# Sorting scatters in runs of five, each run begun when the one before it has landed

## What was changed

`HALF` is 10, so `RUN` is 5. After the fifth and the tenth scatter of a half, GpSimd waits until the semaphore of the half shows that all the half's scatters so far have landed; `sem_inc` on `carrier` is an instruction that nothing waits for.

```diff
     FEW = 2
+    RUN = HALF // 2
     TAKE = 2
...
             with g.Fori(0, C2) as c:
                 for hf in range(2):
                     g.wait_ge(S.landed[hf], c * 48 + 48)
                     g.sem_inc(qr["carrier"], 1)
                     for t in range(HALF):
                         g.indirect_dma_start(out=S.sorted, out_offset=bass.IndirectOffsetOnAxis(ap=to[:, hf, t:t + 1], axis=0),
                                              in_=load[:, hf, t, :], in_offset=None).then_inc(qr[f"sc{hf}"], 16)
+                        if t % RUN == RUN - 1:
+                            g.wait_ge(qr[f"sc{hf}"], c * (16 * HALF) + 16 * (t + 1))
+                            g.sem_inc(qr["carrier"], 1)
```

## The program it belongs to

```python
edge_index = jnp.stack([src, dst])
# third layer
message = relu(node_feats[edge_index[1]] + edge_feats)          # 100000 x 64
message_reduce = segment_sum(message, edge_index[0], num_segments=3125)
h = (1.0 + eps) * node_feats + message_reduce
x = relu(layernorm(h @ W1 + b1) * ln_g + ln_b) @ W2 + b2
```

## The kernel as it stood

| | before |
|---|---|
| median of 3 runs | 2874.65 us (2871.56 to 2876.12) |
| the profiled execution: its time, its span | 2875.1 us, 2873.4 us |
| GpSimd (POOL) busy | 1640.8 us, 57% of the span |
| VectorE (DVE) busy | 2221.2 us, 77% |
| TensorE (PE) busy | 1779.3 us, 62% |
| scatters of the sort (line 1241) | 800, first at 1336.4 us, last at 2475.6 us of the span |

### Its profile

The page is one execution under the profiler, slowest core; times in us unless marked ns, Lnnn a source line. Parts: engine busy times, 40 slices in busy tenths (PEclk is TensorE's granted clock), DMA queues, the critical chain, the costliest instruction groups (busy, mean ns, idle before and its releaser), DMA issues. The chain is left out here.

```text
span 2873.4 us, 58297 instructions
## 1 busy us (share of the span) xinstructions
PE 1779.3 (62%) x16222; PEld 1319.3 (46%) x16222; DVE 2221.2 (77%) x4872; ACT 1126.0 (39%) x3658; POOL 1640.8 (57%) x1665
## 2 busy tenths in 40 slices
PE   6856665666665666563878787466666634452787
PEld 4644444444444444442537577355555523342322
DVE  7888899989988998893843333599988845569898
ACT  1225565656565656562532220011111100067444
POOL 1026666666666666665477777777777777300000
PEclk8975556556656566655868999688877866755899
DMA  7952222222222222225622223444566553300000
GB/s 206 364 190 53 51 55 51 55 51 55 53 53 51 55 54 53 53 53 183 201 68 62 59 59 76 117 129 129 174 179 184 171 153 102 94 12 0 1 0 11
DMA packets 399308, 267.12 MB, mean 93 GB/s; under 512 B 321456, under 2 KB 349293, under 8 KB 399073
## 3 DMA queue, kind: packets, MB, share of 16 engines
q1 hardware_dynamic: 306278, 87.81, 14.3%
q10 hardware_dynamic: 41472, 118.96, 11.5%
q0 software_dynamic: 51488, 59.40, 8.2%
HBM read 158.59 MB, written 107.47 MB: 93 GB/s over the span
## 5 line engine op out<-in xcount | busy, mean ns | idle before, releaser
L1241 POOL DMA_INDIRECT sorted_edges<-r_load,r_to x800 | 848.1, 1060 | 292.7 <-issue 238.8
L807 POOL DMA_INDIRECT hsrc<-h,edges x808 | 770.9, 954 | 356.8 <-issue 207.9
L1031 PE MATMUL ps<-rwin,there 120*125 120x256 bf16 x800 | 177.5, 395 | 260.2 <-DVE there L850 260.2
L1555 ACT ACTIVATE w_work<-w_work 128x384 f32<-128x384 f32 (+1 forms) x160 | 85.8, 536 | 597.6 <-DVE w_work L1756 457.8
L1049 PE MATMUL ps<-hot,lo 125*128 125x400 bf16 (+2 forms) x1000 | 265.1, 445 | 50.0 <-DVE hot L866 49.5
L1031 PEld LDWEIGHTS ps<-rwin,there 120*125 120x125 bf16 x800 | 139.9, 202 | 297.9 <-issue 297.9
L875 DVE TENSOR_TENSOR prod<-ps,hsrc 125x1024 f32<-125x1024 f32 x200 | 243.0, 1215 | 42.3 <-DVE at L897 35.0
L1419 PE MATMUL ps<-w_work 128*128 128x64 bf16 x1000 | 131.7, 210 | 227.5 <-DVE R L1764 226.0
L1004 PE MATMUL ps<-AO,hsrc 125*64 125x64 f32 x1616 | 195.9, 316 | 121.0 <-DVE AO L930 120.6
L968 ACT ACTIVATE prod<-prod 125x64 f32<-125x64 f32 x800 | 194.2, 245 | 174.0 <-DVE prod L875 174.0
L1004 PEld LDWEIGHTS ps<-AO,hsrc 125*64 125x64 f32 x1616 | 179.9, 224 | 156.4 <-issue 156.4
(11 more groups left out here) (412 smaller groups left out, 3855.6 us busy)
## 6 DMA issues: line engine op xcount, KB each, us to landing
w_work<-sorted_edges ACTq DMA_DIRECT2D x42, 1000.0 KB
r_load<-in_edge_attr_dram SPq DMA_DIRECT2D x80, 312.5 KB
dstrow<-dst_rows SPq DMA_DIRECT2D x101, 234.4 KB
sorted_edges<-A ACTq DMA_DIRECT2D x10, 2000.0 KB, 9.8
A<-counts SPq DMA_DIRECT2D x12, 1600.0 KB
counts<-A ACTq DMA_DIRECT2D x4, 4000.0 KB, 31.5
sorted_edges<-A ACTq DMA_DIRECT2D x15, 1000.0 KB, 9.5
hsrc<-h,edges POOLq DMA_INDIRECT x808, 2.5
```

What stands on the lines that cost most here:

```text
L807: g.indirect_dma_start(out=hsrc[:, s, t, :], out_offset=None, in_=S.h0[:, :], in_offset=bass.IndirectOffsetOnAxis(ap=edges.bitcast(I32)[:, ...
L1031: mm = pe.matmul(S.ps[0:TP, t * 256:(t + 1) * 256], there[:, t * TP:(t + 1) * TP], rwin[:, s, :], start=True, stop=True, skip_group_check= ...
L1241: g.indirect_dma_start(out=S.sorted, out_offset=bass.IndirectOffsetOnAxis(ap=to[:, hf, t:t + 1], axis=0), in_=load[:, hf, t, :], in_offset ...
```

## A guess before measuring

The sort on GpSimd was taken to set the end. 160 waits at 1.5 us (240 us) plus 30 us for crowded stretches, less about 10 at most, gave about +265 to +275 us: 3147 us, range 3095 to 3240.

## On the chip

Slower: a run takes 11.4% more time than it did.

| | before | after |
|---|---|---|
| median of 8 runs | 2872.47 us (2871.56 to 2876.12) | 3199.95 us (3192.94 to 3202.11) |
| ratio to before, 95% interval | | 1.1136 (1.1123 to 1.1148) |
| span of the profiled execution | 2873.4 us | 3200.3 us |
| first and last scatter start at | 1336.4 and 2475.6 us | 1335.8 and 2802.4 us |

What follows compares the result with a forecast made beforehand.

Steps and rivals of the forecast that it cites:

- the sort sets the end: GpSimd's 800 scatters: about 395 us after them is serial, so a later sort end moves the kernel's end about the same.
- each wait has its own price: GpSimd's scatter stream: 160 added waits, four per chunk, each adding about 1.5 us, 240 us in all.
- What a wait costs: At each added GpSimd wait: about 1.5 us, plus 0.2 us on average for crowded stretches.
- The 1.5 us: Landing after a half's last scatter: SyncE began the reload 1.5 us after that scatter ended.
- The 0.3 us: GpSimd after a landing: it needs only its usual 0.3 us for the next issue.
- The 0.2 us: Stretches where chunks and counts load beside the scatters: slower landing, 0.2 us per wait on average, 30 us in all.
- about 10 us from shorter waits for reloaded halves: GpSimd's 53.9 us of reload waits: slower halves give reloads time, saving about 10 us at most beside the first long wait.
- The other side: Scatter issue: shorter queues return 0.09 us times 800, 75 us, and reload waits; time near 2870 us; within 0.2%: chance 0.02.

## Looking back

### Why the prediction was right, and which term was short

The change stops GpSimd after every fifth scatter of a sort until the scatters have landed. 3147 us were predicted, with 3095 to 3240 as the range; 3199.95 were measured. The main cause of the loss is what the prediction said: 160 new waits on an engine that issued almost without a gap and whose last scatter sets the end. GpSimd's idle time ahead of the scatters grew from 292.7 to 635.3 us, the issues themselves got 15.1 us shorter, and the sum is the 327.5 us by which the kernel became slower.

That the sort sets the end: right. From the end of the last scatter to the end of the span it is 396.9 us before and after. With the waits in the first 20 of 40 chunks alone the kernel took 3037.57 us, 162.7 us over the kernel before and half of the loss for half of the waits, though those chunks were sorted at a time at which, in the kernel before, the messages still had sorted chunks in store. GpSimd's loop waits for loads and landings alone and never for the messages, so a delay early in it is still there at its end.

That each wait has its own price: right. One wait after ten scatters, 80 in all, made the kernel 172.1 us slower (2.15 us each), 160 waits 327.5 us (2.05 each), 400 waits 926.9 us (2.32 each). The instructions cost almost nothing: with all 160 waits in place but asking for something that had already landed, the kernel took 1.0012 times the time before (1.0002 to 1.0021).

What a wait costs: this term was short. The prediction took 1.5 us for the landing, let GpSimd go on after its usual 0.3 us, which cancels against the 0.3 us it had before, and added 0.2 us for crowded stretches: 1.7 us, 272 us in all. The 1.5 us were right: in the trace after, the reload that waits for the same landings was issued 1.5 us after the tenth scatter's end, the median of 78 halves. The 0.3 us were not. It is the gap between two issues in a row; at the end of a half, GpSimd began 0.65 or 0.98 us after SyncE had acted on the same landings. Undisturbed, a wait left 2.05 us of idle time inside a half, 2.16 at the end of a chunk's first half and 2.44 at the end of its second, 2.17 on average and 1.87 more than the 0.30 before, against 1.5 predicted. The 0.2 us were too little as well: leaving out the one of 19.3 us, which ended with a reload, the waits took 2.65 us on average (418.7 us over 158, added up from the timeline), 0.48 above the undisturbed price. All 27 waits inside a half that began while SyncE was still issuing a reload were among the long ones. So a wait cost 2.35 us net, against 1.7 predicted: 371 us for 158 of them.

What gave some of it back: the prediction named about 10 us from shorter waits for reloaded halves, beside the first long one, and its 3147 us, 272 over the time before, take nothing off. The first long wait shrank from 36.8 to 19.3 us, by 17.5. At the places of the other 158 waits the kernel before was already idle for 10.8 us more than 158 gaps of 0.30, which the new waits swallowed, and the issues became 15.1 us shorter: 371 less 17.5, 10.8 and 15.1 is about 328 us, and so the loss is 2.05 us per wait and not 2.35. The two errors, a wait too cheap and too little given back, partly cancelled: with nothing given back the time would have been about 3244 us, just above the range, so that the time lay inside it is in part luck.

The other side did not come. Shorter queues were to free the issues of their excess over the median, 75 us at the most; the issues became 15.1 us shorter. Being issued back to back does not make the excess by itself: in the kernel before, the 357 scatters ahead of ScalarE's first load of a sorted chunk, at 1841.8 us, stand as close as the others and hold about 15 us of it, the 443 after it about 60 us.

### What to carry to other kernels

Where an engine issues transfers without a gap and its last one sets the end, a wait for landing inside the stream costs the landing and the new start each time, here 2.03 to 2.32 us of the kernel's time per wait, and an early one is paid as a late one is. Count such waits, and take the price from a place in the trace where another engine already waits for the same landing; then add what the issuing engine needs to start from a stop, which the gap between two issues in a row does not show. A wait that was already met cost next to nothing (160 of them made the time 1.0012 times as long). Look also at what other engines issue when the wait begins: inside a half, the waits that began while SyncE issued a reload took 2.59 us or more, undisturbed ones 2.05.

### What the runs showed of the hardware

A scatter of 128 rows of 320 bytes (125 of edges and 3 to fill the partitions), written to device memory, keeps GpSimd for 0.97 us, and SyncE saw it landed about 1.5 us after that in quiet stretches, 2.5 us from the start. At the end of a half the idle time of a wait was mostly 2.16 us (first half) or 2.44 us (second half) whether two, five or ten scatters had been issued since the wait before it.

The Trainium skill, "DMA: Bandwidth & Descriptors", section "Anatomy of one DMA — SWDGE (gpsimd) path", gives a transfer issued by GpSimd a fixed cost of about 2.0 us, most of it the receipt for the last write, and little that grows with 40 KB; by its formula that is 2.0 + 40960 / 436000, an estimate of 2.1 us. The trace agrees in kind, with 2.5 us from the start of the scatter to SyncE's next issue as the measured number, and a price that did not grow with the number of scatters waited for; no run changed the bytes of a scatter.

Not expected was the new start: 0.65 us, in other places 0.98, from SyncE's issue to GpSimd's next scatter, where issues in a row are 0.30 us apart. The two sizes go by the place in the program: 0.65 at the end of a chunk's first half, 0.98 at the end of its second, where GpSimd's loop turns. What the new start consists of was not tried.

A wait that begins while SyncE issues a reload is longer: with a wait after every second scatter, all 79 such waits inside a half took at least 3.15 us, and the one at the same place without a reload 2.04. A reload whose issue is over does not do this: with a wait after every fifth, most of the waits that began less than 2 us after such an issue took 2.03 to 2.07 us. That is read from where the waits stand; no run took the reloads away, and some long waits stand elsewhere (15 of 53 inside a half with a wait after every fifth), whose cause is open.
---
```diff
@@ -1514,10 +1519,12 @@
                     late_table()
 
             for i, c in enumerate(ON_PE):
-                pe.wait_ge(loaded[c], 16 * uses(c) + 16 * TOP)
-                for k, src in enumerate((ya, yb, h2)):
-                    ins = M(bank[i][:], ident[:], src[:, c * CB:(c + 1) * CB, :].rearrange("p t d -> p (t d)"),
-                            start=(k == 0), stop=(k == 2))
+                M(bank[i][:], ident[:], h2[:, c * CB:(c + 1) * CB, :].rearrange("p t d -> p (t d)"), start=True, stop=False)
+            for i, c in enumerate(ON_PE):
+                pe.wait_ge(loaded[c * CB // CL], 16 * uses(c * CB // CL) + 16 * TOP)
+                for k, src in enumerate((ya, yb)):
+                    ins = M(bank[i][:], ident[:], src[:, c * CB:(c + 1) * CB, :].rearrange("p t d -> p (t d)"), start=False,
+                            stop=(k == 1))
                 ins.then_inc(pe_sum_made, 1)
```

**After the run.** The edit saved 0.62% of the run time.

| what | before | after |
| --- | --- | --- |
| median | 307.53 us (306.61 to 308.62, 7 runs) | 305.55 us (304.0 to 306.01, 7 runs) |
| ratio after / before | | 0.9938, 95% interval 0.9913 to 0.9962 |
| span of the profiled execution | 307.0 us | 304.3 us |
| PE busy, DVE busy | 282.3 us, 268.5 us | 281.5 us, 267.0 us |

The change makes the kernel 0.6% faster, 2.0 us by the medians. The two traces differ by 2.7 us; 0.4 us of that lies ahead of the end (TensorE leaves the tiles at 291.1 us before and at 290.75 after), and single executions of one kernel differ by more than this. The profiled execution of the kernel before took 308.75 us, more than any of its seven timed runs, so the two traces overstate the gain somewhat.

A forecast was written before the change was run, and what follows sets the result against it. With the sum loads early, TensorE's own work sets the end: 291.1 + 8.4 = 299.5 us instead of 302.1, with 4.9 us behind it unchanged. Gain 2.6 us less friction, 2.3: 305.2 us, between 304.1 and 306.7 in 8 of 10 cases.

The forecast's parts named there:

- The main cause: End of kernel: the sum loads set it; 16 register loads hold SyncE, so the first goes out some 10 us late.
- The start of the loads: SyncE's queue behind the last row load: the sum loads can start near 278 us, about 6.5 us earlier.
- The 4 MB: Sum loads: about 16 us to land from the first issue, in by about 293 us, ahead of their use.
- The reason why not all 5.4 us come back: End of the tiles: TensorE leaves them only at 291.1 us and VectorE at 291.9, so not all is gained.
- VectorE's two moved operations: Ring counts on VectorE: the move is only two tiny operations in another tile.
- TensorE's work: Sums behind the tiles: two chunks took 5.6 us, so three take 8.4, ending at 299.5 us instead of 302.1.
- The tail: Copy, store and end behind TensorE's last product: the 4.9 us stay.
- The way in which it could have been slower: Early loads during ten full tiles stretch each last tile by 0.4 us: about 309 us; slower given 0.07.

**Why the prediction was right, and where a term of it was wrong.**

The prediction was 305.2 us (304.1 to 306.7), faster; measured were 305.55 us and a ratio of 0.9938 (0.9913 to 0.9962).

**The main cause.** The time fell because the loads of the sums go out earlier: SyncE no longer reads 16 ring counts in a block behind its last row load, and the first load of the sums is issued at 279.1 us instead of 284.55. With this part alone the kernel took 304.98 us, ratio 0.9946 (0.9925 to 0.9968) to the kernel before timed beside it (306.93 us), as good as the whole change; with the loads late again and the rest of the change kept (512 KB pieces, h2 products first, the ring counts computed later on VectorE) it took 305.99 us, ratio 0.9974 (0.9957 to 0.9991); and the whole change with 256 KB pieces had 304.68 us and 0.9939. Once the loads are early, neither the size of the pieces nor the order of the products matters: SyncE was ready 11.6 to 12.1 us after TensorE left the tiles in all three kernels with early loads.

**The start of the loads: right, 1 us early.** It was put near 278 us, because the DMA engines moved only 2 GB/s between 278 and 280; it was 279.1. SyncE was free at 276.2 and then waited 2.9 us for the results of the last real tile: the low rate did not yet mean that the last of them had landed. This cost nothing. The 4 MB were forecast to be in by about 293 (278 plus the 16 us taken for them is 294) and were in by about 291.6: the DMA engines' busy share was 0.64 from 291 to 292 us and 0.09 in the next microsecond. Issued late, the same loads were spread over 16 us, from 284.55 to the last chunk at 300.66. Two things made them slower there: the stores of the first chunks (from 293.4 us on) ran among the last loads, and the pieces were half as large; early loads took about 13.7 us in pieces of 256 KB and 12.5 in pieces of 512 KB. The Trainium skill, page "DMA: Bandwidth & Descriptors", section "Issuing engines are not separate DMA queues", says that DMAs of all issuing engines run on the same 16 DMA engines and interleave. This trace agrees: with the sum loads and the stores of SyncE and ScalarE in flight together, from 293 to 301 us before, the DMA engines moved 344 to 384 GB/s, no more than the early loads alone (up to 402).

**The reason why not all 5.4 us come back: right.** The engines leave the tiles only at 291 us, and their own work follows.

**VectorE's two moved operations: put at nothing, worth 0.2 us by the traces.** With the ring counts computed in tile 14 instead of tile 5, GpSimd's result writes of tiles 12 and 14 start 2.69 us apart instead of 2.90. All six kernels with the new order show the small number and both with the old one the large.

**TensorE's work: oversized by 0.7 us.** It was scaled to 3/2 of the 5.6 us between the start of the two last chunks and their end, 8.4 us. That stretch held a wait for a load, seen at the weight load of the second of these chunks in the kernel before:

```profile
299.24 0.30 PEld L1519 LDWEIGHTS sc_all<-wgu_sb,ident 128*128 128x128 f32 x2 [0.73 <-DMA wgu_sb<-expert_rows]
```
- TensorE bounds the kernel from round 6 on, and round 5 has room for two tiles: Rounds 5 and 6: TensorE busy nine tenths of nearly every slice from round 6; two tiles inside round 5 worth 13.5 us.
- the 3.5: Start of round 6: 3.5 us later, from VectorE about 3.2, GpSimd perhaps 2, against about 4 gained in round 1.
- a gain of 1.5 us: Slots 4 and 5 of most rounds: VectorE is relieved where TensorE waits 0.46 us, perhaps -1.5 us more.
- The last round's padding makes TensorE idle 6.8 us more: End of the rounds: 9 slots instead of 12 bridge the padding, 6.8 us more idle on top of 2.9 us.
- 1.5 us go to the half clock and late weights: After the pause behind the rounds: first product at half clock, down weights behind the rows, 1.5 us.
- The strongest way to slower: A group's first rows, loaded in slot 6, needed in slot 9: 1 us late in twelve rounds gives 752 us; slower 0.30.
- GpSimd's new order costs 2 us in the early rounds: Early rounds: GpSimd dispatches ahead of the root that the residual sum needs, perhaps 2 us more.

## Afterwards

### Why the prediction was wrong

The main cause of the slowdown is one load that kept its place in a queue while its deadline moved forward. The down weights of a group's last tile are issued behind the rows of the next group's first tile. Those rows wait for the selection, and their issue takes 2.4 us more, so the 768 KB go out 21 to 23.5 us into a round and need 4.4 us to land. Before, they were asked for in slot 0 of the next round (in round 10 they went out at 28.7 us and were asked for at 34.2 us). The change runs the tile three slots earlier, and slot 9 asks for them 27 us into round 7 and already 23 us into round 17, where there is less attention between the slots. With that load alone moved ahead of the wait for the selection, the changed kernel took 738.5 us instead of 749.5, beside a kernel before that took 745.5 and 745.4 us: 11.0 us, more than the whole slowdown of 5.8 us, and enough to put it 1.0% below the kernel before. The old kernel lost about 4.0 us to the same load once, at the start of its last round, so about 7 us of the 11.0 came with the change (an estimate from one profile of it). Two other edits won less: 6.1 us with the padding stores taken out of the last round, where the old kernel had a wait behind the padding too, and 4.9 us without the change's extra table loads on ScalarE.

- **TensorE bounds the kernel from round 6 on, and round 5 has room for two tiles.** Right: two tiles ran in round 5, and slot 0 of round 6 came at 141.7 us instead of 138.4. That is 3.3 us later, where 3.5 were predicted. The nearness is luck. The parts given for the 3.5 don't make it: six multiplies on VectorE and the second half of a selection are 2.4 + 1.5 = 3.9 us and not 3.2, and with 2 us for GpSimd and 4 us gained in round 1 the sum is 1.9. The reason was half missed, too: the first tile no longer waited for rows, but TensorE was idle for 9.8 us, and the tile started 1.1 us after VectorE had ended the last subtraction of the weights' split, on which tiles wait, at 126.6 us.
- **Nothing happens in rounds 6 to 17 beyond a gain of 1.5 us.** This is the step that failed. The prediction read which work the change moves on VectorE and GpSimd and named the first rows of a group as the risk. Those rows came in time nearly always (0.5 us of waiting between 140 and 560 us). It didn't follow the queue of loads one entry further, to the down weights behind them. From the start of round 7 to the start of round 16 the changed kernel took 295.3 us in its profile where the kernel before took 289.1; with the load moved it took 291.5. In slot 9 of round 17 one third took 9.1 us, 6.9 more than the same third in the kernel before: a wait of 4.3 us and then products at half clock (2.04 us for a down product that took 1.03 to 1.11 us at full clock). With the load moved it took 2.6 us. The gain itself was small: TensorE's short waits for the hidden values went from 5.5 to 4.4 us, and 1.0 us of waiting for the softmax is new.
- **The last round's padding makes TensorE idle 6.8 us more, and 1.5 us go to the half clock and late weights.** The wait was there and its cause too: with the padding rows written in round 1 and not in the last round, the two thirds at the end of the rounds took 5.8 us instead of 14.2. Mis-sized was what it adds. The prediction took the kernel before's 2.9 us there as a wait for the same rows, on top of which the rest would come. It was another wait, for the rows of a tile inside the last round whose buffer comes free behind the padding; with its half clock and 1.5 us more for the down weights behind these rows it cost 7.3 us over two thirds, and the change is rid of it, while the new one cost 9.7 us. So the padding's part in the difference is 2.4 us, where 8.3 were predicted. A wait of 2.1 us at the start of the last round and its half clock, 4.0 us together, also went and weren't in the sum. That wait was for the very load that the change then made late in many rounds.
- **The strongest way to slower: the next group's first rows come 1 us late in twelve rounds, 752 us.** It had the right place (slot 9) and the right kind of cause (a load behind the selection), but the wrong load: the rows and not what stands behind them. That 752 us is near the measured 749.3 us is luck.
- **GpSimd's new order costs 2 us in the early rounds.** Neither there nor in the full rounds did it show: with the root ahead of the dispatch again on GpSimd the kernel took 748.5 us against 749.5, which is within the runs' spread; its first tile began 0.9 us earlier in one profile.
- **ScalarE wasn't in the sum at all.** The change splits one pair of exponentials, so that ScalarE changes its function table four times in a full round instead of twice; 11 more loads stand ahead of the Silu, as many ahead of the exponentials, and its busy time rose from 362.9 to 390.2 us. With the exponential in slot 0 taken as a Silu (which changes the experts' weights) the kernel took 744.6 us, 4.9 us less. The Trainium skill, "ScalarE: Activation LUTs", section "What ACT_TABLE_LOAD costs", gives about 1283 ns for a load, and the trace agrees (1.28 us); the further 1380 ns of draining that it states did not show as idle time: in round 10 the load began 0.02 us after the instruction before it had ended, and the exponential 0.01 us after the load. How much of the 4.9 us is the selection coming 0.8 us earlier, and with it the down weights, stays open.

WHAT YOU WILL DO -
Whenever the string "operations" shows up in a line above, copy that line.

OUTPUT -
- VectorE's two moved operations: Ring counts on VectorE: the move is only two tiny operations in another tile.
**VectorE's two moved operations: put at nothing, worth 0.2 us by the traces.** With the ring counts computed in tile 14 instead of tile 5, GpSimd's result writes of tiles 12 and 14 start 2.69 us apart instead of 2.90. All six kernels with the new order show the small number and both with the old one the large.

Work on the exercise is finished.